Na Idade do Ferro, surgem os primeiros povoados de carácter defensivos – os Castros. Entre estas comunidades castrejas destacam-se os Celtas que já possuíam uma estrutura social, com chefes e geralmente, ocupavam os altos dos pequenos montes (por exemplo o Alto da Coroa em Arga de S. João, o Monte de St.ª Luzia em Viana do Castelo). Estes povos viviam sobretudo da actividade pastoril e da caça.

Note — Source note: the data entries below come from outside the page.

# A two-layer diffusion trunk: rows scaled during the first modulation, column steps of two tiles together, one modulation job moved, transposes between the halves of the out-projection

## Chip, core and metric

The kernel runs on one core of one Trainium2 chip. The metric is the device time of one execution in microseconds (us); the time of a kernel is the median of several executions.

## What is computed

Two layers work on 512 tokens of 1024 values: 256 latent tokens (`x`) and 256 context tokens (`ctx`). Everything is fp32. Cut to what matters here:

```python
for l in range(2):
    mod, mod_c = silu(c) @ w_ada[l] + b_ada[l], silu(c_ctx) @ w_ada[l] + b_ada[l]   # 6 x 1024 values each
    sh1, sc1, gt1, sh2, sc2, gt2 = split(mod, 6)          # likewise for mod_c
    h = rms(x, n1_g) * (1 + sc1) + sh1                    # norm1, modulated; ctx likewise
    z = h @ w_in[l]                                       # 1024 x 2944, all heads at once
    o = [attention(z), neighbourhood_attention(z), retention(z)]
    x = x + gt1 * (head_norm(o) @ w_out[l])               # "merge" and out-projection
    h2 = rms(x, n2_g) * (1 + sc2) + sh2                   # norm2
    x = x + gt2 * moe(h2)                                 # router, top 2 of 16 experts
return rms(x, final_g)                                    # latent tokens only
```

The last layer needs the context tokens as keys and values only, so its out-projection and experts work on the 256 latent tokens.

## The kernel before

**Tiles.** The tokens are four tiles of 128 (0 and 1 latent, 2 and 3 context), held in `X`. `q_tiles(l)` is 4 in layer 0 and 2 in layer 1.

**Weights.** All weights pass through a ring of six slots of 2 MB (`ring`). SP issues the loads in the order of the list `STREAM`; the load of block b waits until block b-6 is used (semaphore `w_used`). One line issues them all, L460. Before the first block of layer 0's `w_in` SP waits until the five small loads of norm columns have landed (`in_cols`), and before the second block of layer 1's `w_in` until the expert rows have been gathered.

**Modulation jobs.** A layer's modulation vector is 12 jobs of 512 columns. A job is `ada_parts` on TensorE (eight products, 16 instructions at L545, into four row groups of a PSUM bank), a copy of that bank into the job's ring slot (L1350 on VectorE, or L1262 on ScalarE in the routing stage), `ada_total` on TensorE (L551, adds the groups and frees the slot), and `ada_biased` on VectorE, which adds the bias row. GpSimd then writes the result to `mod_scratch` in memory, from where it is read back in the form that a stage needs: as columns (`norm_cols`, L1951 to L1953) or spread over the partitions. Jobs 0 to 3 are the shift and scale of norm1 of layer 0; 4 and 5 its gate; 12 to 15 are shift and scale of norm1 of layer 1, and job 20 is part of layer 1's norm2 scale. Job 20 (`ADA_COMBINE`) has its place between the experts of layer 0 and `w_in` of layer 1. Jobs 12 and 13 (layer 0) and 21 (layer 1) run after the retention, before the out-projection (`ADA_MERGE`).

Com as invasões romanas dá-se a primeira grande transformação da paisagem da Serra, uma vez que inicia-se a desflorestação das áreas baixas, junto aos principais rios (Minho, Lima, Coura e Âncora) e onde se encontram os solos mais férteis para a produção de cereais como o centeio e o milho-miúdo ou milho-painço, igualmente plantava-se o linho, couves, pomares e vinhedos. É por isso que as populações de então, começam a ocupar os solos junto aos rios e aos seus terrenos agrícolas.
Já mais tarde, na chamada Idade Média, as populações concentram-se e formam núcleos populacionais em redor das povoações fortificadas, tais como Caminha, Ponte de Lima, Viana do Castelo e Vila Nova de Cerveira, etc, de forma a estarem protegidas de invasores.

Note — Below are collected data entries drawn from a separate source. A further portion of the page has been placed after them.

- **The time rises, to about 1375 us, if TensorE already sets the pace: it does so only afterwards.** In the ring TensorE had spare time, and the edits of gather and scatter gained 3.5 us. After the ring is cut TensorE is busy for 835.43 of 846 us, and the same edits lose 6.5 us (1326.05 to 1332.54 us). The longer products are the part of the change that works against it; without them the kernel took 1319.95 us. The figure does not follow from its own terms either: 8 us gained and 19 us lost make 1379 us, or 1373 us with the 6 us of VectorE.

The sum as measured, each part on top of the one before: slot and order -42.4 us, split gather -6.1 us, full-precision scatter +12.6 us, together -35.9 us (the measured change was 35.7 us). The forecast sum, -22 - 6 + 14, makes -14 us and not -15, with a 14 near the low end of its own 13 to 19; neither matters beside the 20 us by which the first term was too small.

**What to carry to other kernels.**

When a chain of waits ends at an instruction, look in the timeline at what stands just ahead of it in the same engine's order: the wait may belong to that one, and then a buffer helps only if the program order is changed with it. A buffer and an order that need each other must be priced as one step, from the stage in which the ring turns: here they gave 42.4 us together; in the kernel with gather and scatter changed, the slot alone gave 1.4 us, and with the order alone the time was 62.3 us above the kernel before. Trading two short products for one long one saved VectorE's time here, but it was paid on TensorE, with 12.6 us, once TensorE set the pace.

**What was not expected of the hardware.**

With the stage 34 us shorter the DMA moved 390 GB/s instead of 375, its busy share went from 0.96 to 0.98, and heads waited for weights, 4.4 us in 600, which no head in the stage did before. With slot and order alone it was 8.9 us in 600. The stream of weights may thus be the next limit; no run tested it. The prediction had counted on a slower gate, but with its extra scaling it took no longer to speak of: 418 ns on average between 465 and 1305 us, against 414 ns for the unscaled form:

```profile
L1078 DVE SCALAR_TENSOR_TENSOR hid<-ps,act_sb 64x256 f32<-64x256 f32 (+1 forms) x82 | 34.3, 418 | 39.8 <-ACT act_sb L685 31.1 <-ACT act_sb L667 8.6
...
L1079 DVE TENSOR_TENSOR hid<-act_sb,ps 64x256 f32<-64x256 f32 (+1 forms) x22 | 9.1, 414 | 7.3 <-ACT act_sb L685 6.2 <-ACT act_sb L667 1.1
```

Estas populações medievais trabalhavam as terras férteis dos senhores feudais e do clero, junto dos principais rios e dedicavam-se à pastorícia entre os limites das terras aráveis e a meia encosta, ficando o restante da Serra, ainda coberta da floresta primitiva, reservada à nobreza para caça ao corço, ao cervo, ao urso e ao javali.
Nesta altura, na Serra d’ Arga abundavam os lobos e não existia qualquer núcleo humano. Apenas existia o pequeno mosteiro de S. João d’ Arga que vivia do apoio dado pela freguesia de Covas. As “Argas” não existiam nesta época.

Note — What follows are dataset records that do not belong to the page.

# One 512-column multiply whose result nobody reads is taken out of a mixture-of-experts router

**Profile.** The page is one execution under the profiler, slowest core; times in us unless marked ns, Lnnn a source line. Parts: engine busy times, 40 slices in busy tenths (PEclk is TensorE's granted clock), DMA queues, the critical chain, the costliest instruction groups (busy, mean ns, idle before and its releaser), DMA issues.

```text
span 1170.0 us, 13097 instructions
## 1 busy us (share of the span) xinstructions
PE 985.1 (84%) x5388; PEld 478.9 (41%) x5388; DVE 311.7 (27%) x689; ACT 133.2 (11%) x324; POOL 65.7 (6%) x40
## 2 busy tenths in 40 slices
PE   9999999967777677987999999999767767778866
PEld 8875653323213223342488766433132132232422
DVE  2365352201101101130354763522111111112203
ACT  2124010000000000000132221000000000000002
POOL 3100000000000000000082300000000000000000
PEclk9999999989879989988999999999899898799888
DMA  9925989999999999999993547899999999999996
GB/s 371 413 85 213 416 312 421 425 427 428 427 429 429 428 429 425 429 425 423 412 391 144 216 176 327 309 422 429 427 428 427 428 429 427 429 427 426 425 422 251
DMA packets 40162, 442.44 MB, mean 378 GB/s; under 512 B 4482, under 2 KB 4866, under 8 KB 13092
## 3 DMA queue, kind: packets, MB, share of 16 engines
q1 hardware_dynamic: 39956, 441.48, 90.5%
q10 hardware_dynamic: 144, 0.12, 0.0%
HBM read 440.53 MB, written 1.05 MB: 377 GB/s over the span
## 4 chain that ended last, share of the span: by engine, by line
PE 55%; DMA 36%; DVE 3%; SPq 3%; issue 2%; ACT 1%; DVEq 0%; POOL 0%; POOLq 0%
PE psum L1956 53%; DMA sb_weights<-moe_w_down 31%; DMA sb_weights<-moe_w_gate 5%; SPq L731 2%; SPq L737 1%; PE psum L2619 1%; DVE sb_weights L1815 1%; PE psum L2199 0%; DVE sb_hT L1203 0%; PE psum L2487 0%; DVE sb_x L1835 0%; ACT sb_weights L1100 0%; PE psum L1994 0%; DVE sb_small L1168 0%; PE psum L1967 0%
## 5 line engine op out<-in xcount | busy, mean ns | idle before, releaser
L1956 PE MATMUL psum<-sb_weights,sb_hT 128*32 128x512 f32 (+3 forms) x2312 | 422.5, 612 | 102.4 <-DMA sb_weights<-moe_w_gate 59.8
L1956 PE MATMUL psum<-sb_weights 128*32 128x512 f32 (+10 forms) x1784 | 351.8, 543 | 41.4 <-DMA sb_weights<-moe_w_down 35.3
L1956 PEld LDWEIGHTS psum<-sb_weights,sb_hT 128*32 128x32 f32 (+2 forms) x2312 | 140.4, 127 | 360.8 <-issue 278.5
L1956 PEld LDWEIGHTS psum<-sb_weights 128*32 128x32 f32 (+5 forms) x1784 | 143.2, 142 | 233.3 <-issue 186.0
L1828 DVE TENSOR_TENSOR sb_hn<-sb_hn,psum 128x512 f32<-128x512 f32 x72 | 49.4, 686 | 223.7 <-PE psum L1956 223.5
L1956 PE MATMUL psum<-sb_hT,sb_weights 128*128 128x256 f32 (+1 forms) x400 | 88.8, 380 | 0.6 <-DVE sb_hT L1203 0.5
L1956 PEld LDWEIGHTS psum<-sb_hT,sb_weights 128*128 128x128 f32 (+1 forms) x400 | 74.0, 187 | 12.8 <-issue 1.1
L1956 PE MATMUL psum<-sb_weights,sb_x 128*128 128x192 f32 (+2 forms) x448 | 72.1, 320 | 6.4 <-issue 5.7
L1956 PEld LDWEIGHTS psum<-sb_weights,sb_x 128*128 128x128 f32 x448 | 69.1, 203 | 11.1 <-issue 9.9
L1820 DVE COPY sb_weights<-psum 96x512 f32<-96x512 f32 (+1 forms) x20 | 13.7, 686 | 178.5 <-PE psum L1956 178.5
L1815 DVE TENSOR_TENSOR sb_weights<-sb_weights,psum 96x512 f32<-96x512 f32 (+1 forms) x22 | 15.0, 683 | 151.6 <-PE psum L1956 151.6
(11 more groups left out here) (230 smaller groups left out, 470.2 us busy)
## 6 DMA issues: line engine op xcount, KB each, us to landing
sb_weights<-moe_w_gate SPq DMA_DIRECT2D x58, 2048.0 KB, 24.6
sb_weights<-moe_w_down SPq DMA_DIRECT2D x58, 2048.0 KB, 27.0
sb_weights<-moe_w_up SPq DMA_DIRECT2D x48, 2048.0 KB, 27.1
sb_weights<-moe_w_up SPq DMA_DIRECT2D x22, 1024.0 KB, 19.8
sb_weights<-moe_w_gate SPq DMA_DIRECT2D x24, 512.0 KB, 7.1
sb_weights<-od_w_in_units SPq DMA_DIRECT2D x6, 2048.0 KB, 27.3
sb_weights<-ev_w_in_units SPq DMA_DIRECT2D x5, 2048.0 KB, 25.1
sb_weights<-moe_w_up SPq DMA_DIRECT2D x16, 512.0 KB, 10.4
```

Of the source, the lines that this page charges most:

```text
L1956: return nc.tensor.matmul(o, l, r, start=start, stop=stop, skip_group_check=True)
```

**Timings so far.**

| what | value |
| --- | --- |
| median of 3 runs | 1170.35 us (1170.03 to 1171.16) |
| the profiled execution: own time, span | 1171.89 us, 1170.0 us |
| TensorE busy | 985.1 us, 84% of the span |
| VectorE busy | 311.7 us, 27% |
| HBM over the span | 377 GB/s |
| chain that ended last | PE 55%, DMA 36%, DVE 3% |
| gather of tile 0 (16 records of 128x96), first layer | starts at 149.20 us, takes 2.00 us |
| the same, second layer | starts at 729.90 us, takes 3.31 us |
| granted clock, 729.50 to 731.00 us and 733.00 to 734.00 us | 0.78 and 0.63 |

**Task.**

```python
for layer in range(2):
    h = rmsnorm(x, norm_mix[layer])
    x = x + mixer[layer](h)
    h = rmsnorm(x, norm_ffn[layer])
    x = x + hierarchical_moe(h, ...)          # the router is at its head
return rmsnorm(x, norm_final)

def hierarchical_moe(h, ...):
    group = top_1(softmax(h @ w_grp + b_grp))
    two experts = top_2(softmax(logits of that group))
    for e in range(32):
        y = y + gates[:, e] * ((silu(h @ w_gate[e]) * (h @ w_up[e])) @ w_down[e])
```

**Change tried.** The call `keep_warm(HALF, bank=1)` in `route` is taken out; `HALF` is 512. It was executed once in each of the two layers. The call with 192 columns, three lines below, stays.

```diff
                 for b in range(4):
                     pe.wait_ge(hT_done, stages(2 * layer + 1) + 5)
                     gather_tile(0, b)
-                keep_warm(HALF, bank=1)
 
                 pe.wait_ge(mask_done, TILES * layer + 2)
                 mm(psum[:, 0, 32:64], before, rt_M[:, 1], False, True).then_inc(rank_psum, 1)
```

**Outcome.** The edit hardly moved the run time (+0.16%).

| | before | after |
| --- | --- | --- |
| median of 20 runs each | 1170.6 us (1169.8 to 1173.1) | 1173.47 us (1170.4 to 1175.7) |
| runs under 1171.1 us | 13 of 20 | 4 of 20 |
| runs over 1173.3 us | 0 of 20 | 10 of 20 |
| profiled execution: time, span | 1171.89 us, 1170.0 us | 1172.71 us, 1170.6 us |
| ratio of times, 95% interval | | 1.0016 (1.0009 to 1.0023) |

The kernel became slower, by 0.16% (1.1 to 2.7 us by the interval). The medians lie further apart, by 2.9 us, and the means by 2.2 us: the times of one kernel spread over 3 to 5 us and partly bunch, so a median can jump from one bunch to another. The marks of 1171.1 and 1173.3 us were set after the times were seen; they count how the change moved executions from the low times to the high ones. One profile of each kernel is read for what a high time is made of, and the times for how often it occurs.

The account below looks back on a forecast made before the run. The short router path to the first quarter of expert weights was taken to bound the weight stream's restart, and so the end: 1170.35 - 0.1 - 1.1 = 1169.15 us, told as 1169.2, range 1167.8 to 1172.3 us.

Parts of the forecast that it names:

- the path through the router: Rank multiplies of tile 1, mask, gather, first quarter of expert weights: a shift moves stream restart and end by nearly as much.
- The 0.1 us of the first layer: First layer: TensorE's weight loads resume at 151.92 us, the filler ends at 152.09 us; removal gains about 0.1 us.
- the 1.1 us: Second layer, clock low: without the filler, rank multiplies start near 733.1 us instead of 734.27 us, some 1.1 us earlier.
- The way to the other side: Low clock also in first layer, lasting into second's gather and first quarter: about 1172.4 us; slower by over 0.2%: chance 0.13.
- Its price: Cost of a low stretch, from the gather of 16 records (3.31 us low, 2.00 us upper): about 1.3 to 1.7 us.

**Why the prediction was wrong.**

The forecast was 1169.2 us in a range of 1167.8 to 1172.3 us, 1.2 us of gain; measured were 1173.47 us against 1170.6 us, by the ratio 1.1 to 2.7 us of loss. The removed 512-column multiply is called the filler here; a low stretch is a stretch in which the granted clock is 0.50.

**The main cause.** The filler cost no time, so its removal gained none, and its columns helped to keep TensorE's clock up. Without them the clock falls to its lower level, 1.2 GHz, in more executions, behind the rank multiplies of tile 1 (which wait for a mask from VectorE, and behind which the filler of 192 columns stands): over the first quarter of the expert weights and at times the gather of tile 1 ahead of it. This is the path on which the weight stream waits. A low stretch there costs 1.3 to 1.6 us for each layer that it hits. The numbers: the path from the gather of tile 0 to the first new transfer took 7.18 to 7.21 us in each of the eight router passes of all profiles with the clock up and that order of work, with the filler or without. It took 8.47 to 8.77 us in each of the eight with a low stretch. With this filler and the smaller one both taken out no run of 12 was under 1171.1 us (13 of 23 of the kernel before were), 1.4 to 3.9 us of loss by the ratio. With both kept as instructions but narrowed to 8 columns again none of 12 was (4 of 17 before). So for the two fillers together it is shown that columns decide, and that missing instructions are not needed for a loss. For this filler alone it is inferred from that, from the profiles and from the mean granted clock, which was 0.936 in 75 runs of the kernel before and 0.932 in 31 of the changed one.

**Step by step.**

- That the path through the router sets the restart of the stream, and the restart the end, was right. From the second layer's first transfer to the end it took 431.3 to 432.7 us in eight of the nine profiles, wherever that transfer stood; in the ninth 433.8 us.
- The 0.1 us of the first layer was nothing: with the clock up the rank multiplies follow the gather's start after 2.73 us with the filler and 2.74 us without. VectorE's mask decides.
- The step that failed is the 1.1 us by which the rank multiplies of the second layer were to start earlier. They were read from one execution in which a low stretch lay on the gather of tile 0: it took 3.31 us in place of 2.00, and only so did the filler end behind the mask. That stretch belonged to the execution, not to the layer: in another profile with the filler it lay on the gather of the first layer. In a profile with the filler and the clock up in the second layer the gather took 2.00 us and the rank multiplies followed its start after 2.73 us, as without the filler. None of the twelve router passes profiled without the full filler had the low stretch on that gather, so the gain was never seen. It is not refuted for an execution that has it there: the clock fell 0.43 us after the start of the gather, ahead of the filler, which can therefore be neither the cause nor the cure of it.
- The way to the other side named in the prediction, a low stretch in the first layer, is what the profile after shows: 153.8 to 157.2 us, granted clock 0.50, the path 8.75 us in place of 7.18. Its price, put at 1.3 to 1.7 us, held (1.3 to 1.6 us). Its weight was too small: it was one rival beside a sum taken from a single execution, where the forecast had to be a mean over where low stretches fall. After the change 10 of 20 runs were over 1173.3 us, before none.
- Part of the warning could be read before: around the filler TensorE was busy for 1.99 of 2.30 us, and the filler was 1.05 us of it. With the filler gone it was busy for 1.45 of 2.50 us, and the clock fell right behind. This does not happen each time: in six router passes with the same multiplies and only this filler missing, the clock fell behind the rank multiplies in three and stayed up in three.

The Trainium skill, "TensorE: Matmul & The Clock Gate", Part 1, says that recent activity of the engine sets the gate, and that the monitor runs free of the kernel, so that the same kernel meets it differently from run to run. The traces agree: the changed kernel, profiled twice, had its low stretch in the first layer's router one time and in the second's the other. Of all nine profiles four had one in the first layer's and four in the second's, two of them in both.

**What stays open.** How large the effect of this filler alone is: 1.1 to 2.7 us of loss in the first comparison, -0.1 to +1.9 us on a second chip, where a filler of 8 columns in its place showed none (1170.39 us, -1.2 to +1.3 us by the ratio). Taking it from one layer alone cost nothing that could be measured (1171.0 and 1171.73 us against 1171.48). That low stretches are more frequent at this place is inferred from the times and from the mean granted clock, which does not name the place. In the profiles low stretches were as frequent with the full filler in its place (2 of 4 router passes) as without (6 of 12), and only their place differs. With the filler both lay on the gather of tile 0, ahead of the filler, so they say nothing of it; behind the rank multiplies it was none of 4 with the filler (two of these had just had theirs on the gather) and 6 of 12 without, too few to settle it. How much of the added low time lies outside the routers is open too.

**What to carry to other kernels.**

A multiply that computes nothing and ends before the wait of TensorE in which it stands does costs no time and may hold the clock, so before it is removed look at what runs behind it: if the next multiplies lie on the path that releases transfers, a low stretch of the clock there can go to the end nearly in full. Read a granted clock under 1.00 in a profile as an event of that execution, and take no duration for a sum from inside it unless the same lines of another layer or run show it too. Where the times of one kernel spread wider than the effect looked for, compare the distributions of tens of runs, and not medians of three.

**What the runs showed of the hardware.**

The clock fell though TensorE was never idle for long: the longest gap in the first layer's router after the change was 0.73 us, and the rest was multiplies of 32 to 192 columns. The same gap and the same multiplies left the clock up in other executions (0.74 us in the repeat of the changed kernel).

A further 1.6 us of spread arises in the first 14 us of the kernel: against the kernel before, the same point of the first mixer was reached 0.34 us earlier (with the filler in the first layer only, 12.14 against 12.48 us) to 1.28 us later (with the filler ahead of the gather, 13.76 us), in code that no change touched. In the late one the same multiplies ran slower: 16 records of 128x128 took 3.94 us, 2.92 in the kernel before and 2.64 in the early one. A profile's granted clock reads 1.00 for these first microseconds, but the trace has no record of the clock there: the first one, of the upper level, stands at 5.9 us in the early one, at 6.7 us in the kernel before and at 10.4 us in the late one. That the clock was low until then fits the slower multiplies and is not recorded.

Com os Descobrimentos, nos finais do século XV e inícios do século XVI, Caminha era um importante porto que concorria com Viana do Castelo. De ambos portos saíam produtos do Alto Minho (por exemplo o vinho verde) com destino às chamas Índias e entravam diversos produtos oriundos de África, da Ásia e da América.
Foi do continente Sul Americano que veio um produto agrícola que provocou a grande transformação da Serra d’ Arga, da nossa região e do nosso país – o Milho.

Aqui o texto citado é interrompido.